Dans la même localité lors de la visite de l’entreprise de maroquinerie de luxe SIS, le ministre du travail Michel Sapin qui accompagne le chef de l'Etat, a également estimé que "sur l'emploi, la commission prévoit en 2013 une stabilisation". "Comme ça augmente au premier semestre, ça veut plutôt annoncer ce que nous recherchons, c'est-à-dire une inversion de la courbe", a-t-il dit. "L'enjeu est ensuite une inversion durable de la courbe. Donc, nous nous battrons pour que le chômage en fin d'année diminue, mais aussi pour qu'en 2014 ont soit durablement dans une baisse du chômage", a ajouté le ministre.

A un journaliste qui lui faisait remarquer que le chômage repartirait à la hausse en 2014 selon la Commission européenne, M. Sapin a répondu : "la Commission n'intègre pas forcément tous les éléments de notre politique au jour d'aujourd'hui. C'est la raison principale. Ce n'est pas une différence d'analyse mais une différence de connaissance elle ne prend pas en compte, et à juste titre, des politiques qui ne sont pas en cours. Elle ne prend que les politiques lancées". Sur l'inversion de la courbe du chômage, il a fait valoir que "cet objectif (était) tout à fait conforme avec les prévisions de la commission. Je rappelle que la Commission prévoit pour 2013 ce qu'elle appelle une stabilisation du chômage ce qui veut bien dire à la fin de cette année une inversion de la courbe".

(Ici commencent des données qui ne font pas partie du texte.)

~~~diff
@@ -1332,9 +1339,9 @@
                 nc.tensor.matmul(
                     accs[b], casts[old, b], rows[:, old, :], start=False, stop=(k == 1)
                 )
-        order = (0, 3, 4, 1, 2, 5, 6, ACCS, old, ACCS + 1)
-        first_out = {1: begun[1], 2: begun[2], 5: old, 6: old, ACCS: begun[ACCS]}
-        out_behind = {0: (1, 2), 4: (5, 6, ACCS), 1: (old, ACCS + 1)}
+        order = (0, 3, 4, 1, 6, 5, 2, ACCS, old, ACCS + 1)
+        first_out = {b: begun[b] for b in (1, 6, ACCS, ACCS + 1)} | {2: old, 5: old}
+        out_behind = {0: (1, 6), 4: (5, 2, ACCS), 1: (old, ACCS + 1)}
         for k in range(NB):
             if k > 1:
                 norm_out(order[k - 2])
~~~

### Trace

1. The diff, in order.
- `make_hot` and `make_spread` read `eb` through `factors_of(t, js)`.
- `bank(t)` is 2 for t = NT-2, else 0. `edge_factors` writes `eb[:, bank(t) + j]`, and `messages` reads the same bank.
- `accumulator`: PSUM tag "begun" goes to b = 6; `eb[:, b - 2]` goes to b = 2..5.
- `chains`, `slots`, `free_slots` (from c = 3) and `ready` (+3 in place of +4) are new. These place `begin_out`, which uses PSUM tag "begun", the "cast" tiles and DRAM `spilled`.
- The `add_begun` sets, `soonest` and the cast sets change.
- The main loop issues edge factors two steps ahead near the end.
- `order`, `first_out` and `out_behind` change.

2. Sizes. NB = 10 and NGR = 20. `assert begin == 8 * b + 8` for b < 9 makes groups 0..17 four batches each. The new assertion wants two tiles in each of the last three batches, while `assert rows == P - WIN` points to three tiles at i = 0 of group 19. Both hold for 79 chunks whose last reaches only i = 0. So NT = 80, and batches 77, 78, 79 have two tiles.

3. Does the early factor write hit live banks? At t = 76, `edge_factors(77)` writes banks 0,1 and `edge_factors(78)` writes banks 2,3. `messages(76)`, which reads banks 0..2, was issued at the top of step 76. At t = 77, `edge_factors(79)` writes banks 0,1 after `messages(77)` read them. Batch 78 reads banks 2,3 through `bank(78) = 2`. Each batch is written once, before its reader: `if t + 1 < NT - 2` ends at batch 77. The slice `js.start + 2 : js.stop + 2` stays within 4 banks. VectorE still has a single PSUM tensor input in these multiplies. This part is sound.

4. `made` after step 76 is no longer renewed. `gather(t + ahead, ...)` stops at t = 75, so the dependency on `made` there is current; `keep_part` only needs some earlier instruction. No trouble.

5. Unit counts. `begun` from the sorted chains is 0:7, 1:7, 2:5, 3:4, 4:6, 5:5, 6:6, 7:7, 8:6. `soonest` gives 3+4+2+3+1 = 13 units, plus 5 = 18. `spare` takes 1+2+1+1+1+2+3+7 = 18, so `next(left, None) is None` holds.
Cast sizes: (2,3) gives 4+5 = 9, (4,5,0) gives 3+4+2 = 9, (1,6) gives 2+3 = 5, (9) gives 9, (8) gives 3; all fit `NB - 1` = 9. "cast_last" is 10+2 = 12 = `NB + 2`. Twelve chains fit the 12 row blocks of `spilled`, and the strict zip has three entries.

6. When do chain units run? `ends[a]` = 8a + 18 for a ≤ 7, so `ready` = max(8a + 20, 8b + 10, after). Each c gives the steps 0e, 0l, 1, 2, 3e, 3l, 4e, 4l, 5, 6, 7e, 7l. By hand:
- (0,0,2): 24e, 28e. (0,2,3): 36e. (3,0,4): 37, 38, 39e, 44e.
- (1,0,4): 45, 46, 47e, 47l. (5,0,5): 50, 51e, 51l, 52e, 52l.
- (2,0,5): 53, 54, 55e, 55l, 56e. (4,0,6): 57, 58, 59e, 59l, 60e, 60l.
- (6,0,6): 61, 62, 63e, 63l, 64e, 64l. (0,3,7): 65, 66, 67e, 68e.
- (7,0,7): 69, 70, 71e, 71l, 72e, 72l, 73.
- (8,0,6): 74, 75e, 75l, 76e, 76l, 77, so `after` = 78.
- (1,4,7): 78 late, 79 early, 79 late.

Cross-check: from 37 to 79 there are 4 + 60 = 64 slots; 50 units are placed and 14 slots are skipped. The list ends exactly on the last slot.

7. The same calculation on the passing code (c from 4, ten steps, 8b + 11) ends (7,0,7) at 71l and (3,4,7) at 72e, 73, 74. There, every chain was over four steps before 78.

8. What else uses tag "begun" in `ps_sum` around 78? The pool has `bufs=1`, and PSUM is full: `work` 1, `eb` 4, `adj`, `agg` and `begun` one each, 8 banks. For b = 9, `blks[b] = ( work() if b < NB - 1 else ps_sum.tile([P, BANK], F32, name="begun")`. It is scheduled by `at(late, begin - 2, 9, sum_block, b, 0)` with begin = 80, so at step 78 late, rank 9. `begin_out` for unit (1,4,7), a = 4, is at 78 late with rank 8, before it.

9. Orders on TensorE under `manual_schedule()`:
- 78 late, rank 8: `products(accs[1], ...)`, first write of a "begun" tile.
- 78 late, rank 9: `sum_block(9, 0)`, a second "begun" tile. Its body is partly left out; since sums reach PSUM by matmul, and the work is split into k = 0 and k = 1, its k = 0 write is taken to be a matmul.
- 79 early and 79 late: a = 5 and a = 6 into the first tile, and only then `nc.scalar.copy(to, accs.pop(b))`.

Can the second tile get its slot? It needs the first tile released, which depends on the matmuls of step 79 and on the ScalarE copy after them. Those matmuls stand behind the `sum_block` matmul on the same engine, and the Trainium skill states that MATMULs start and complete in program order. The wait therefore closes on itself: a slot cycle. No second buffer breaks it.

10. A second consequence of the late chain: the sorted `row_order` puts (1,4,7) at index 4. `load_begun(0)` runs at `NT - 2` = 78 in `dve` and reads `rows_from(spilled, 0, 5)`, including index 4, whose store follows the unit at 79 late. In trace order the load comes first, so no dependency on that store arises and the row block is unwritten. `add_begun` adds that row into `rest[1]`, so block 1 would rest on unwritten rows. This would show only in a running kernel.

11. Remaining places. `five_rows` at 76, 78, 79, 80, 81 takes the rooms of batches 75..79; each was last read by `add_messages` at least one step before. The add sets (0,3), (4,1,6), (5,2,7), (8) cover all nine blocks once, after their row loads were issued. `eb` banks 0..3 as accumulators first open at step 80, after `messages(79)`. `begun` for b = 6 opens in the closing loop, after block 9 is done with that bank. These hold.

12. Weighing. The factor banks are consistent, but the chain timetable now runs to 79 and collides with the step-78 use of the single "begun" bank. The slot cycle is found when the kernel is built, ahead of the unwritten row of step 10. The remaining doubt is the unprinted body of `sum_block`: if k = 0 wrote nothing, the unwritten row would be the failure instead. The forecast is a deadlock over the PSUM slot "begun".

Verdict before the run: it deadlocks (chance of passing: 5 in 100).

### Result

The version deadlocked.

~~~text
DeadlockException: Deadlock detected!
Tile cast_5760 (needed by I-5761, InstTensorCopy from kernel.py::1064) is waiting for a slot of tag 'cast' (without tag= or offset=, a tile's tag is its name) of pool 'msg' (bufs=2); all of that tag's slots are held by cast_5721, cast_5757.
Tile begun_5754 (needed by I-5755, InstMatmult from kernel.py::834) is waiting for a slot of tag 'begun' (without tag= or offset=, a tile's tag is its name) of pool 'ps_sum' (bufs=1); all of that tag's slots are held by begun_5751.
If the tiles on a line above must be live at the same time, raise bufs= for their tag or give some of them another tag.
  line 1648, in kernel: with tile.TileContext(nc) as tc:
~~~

La France va subir une légère récession avec une année 2013 à -0,1%, selon la Commission européenne, dont la prévision est la même que celle du Fonds monétaire international, mais plus pessimiste que celle du gouvernement français, qui table sur une croissance de 0,1%. Pour 2014, la Commission prévoit une progression du PIB de 1,1%, une prévision plus proche de celle du gouvernement français (+1,2%) que de celle du FMI (+0,9%). La Commission anticipe par ailleurs un dérapage du déficit public à 3,9% du PIB cette année et 4,2% l'an prochain, alors que le gouvernement table sur respectivement 3,7% et 2,9%. 

"L'économie budgétaire doit être un principe"

Poursuivant sa visite à l’ENIL à Mamirolle, François Hollande a salué le sursis de deux ans accordé par Bruxelles à la France pour qu’elle puisse atteindre ses objectifs de réduction des déficits publics. "C'est une nouvelle importante, parce qu'elle vient consacrer ce que la France a demandé depuis un an, c'est-à-dire que l'on mette la croissance au premier rang de nos priorités", a-t-il déclaré devant des responsables et des élus locaux. Le président Hollande a cependant affirmé que "ce serait une vue de l'esprit" d'imaginer pour autant que la France pourrait se "dispenser du sérieux budgétaire indispensable" parce qu'elle disposerait de "cette souplesse, de cette liberté".

"Cette capacité, maintenant, qui nous est donnée d'engager notre politique sans avoir une contrainte qui nous empêche d'agir pour la croissance et l'emploi" ne doit pas être une incitation à s'écarter de ces objectifs, a-t-il insisté. "L'économie budgétaire doit être un principe et c'est pour ça que quelle que soit la liberté que nous donne l'Europe, nous nous sommes fixés un objectif: que la dépense publique n'augmente pas d'une année sur l'autre", a-t-il enchaîné. La décision de Bruxelles, selon lui, est une opportunité de mener "des réformes structurelles indispensables pour la croissance" en matière de formation professionnelle, d'innovation, d'investissement ou de réforme des retraites.
Dans ses prévisions économiques dévoilées vendredi, la Commission estime que le déficit de la France va déraper, à 3,9% du PIB cette année et à 4,2% du PIB l'an prochain. Ces chiffres s'éloignent sensiblement de ceux du gouvernement français, qui prévoit un déficit de 3,7% cette année et de 2,9% en 2014.

Jugeant les prévisions du gouvernement français "excessivement optimistes", le commissaire chargé des Affaires économiques, Olli Rehn, a estimé "raisonnable de prolonger de deux ans le délai" imparti à Paris pour revenir dans les clous imposés par la Commission (soit moins de 3%), en 2015 et non 2014 comme souhaité initialement par Paris.